A comparative study of limit diagram of ultrasonic-assisted and conventional hot incremental forming of Ti-6AL-4V alloy

Abstract

Electric hot incremental forming (EHIF) technique is a novel sheet metal forming method for low-formability materials like Mg and Ti-6Al-4V alloys. There are some defects in EHIF including low surface quality, unexpected sheet tear, and oxidation of the fabricated workpieces. These defects limit its widespread use. In this article, longitudinal ultrasonic vibrations of forming tools are used for Ti-6Al-4V sheets in the EHIF process. This technique led to a significant reduction of friction coefficient and improvement of workpieces’ surface quality. Also, a combination of mechanical vibrations and heat reduced the phase transformation temperature of α phase (HCP structure) to the more formable β phase (BBC structure) at 600 °C. It improved Ti-6Al-4V sheets’ formability. In this study, various tensile and compressive strains were created by manufacturing different geometries such as cone, frustum, torispherical, and five-lobe. These strains are used to compare the forming limit diagram of the ultrasonic-assisted and conventional hot incremental forming.
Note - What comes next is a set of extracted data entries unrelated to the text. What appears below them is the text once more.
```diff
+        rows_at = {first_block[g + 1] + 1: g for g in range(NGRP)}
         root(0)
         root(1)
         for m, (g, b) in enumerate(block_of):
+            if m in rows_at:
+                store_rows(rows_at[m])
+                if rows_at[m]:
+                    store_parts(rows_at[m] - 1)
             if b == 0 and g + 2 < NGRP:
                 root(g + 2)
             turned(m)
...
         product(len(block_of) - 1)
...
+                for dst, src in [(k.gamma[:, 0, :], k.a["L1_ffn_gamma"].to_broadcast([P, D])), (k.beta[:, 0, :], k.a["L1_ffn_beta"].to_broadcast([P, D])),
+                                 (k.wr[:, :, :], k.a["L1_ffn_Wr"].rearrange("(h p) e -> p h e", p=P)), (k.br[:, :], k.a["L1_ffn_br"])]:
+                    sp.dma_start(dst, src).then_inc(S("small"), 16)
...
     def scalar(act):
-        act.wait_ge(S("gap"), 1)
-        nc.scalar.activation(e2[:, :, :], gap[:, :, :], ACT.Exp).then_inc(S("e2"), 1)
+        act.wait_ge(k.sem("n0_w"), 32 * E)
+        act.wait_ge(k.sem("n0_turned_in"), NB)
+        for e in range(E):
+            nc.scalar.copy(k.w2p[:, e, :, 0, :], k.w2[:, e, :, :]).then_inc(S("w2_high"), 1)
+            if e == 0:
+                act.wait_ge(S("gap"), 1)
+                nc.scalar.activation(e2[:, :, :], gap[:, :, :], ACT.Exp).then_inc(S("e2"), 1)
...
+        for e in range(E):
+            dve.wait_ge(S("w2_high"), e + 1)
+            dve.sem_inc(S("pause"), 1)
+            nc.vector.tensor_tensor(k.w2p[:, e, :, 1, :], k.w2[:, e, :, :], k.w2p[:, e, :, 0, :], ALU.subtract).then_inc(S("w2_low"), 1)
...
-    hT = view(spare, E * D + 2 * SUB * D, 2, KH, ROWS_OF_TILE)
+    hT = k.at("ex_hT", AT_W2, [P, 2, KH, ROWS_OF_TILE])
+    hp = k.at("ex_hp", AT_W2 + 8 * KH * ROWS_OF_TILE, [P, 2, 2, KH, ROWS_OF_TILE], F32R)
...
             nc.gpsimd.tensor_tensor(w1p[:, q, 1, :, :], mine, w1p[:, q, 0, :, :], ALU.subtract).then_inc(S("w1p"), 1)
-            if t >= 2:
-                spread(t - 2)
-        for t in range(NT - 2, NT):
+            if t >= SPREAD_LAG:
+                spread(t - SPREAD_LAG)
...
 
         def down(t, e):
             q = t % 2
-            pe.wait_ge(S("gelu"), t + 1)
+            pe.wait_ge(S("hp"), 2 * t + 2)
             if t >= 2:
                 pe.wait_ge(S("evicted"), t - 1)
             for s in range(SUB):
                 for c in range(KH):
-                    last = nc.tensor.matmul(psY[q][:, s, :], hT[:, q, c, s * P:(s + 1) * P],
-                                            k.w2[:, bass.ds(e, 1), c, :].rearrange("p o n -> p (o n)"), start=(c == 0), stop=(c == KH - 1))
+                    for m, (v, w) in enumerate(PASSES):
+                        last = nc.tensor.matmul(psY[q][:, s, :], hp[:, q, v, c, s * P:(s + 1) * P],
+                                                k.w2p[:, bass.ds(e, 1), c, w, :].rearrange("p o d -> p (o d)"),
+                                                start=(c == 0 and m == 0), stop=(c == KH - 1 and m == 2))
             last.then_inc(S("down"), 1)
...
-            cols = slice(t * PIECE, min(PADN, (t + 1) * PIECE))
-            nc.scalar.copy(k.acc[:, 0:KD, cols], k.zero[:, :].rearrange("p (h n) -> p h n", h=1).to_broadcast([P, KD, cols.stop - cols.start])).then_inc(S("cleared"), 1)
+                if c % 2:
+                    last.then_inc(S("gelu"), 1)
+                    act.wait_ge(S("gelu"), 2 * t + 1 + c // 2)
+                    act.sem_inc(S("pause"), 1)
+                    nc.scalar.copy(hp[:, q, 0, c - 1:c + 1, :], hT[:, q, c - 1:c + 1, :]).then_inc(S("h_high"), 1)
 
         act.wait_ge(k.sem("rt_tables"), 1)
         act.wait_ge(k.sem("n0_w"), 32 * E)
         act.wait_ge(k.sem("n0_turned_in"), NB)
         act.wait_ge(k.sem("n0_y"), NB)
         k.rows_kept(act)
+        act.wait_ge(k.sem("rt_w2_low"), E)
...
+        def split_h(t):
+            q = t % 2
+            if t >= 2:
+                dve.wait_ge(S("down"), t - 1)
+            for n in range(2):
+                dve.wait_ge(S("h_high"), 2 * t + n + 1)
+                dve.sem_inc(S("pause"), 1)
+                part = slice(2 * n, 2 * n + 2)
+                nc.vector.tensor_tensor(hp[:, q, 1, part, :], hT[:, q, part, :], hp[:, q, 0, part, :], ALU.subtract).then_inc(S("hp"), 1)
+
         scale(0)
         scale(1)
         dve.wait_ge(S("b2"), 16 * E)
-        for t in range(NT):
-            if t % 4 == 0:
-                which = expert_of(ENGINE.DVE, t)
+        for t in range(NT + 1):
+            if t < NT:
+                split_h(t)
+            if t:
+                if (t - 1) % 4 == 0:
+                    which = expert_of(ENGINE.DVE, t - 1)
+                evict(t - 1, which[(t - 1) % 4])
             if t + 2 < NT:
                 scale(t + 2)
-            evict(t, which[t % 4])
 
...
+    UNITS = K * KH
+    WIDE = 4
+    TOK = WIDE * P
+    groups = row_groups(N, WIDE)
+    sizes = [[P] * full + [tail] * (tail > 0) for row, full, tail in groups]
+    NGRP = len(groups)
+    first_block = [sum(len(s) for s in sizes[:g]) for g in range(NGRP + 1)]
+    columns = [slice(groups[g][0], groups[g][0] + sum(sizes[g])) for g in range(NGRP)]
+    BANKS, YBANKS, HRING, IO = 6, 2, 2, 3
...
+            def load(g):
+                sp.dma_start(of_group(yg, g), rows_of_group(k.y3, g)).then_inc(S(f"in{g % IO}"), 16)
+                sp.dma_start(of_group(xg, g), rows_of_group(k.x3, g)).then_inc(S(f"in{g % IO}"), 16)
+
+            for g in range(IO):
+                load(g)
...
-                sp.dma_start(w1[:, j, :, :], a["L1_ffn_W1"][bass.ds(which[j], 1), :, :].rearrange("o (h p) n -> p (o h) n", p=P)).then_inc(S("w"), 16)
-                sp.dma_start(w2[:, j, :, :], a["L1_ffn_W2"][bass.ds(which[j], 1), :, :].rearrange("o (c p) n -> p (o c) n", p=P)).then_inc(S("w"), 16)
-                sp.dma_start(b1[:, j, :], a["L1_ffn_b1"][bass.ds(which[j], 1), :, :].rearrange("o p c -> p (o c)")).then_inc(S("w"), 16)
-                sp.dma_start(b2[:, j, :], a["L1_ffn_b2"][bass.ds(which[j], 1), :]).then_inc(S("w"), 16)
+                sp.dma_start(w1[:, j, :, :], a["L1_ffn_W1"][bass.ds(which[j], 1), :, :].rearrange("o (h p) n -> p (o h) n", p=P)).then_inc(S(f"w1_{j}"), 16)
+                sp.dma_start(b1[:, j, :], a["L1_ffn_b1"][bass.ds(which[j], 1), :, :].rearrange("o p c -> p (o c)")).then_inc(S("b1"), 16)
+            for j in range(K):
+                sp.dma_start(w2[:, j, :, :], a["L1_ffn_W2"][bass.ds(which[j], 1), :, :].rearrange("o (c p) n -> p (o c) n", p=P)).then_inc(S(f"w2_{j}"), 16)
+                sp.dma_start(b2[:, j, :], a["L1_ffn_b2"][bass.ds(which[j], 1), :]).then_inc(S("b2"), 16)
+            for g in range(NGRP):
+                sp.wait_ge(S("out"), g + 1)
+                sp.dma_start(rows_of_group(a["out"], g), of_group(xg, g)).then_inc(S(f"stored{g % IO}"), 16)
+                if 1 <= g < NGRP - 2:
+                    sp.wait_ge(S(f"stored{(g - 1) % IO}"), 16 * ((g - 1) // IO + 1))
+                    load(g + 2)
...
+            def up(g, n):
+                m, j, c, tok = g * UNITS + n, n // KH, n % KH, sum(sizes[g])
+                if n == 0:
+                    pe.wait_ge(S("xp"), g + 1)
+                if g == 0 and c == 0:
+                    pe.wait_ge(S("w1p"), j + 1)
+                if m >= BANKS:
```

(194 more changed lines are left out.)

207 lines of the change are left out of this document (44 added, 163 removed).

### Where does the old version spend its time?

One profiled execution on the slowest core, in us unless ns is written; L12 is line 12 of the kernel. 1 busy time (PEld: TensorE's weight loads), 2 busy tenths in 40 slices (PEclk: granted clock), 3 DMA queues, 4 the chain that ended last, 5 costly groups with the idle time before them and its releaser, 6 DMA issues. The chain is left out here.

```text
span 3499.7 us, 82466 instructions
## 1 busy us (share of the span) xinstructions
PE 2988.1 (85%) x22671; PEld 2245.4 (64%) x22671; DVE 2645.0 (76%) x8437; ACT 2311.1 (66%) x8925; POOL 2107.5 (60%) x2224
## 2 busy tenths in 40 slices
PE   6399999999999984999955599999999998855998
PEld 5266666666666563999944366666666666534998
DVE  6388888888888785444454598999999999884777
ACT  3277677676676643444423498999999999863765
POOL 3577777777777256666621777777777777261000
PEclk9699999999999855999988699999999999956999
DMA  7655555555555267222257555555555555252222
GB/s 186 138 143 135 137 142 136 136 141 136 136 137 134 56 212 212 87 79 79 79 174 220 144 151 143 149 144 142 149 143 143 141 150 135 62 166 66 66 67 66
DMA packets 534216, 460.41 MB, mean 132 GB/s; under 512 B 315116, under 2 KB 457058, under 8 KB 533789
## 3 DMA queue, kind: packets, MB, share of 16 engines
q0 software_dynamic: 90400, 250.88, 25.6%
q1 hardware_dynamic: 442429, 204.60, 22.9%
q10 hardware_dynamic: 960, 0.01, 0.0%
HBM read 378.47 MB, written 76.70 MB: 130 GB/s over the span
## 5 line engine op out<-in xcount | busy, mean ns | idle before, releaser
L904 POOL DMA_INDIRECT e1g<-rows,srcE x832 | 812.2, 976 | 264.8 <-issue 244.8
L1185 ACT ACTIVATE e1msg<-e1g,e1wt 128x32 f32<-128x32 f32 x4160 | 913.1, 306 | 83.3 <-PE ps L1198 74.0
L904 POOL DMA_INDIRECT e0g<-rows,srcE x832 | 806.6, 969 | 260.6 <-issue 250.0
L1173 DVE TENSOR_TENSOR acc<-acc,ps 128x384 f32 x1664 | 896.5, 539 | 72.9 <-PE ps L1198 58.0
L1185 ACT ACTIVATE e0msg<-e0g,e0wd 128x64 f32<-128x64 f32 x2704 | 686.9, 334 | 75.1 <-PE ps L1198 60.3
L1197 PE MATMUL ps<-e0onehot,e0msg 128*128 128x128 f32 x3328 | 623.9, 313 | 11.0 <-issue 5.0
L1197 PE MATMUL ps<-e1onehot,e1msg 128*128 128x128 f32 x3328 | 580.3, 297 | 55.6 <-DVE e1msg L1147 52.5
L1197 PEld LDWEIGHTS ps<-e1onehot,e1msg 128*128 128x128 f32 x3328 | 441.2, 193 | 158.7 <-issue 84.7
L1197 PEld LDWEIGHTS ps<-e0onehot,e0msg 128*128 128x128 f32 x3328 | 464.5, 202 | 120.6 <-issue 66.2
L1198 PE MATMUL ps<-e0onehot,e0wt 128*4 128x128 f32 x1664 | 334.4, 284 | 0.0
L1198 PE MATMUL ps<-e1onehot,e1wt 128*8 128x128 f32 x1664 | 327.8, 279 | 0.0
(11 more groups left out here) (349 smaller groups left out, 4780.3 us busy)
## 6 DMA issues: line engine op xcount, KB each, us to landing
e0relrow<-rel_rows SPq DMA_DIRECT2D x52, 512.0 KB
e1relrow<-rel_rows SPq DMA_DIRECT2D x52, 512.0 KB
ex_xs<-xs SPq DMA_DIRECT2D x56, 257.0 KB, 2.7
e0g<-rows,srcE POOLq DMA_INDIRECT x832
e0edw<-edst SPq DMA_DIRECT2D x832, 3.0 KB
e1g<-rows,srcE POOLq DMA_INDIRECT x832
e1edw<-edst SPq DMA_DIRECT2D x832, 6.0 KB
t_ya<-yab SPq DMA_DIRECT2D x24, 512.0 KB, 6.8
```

The design of the experiment and analysis of variance were employed to identify the optimum condition for creating the largest strains. Also, effective parameters were optimized by response surface methodology. Then major and minor strains for both techniques were compared. Achieved strains in all types of geometries for ultrasonic-assisted technique were higher than those achieved by a conventional process.